L’Amérique d’aujourd’hui est programmée pour une autre débâcle du style de 1929 (NdT: écrit en 1976… visionnaire, pas tant que cela car si prévisible…)[…]

[…] Les Rockefeller aiguisent maintenant leurs tondeuses à moutons et vont passer le monde à une nouvelle tonte. Cette fois-ci sera sans doute la dernière. En 1929, l’Amérique était loin d’un système de gouvernement total. La prochaine dépression sera utilisée comme prétexte pour l’établissement de contrôles socio-fascistes dans le pays et d’un super état mondial de manière internationale.

De la même façon que les Rockefeller utilise la banque Export-Import comme d’un outil pour piller le capital et pour seuvrer l’économie américaine de crédit ainsi que ses citoyens sur-impôsés, ils utiliseront la Banque Mondiale des Nations-Unies (NdT: et le FMI) comme un autre moyen de siphoner dans le porte-feuille du contribuable états-unien.

EPILOGUE

[…] Nous avons montré que la maison Rockefeller vaut des milliards de dollars et possède un moyen de levier sur ses centaines de millairds de plus au travers de son influence sur les mega-banques, les institutions financières, la production manufacturière et pétrolière.

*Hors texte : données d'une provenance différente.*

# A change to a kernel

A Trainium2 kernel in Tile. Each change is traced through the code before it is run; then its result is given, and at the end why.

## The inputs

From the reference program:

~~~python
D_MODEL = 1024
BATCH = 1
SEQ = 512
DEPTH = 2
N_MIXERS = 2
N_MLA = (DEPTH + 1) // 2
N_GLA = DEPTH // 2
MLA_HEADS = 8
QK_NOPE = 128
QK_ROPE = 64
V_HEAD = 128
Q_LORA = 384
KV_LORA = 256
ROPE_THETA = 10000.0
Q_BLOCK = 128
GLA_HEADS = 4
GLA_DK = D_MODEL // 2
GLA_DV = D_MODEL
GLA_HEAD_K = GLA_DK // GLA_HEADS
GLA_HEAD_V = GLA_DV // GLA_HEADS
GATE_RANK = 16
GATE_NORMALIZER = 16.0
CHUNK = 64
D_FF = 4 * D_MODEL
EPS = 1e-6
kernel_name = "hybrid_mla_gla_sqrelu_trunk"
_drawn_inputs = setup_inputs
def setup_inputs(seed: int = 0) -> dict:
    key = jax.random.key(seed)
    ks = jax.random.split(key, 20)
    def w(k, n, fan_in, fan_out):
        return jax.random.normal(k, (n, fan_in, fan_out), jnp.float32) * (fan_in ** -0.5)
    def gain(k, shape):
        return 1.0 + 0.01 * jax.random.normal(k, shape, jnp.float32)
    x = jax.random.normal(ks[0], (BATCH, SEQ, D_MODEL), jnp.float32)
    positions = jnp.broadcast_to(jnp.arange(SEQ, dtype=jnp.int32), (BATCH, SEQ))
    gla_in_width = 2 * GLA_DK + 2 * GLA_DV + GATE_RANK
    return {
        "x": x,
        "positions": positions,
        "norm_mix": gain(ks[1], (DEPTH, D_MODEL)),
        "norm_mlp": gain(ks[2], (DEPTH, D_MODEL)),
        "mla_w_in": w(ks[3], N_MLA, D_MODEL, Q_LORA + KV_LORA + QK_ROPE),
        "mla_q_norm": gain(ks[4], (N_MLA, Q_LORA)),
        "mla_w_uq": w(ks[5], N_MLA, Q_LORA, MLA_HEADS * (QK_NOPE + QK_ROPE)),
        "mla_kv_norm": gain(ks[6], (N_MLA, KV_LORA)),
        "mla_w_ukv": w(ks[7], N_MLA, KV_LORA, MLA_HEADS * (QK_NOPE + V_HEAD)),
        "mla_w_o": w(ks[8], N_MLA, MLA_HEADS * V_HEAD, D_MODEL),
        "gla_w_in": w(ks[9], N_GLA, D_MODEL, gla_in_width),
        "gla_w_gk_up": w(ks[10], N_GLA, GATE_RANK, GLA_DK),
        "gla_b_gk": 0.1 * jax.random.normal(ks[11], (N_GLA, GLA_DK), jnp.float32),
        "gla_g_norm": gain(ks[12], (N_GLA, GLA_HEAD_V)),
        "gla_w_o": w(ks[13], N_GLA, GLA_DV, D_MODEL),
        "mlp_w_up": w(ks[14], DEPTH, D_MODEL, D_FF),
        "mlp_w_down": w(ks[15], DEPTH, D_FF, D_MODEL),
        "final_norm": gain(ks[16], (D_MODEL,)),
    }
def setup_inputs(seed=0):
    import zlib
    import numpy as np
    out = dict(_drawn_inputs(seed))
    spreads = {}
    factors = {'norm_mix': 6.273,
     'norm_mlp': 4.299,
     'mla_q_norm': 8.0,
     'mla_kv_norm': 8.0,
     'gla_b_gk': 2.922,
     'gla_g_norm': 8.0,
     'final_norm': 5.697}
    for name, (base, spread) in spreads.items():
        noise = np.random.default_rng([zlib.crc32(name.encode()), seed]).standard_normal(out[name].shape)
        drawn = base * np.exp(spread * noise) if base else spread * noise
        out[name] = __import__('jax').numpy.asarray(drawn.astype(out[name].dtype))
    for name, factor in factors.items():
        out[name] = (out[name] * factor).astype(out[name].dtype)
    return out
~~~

La famille a utilisé des fondations et leurs réseaux pour préserver et faire multiplier sa richesse ansi que pour façonner l’opinion publique par le biais de l’éducation, des médias et de la religion. A travers le Conseil en Relations Etrangères (CFR), elle a augmenté son influence sur le gouvernement, la réserve fédérale, la communication et l’éducation. Une soif sans fin, quasi psychopathique pour le pouvoir monopoliste, a motivé trois générations de Rockefeller. Parce que les Etats-Unis sont un pays de grande taille, diversifié et une nation décentralisée, cela a pris à la famille cent ans pour bâtir l’échaffaudage qui étranglerait finalement la liberté. Maintenant elle est prête à nous mettre la corde au cou et à tirer le levier de la trappe.

La question est: Pourra t’on couper la corde avant que les Rockefeller ovrent la trappe ? La réponse la plus honnête et la plus réaliste est celle-ci: peut-être…

[…] La résistance au Nouvel Ordre Mondial des Rockefeller demande la même motivation et les mêmes efforts que cela a pris pour vaincre Hitler. Heureusement, cela ne devrait pas demander le même sacrifice en vies humaines que d’autres guerres ont causé, si en fait le temps, l’argent et l’effort de le faire sont faits maintenant, avant que la dernière résistance possible ne se fasse de derrière des clôtures de fils de fer barbelés.

Ce livre n’a pas été écrit pour vous distraire ou simplement vous informer, ni même pour vous faire peur. Il a été écrit pour donner une épée aiguisée qui pourra couper la corde que le bourreau nous passera autour du cou. Nous l’avons publié. Le reste est de votre ressort. Si vous ne faites rien de cette connaissance, les Rockefeller eux seront sans pitié.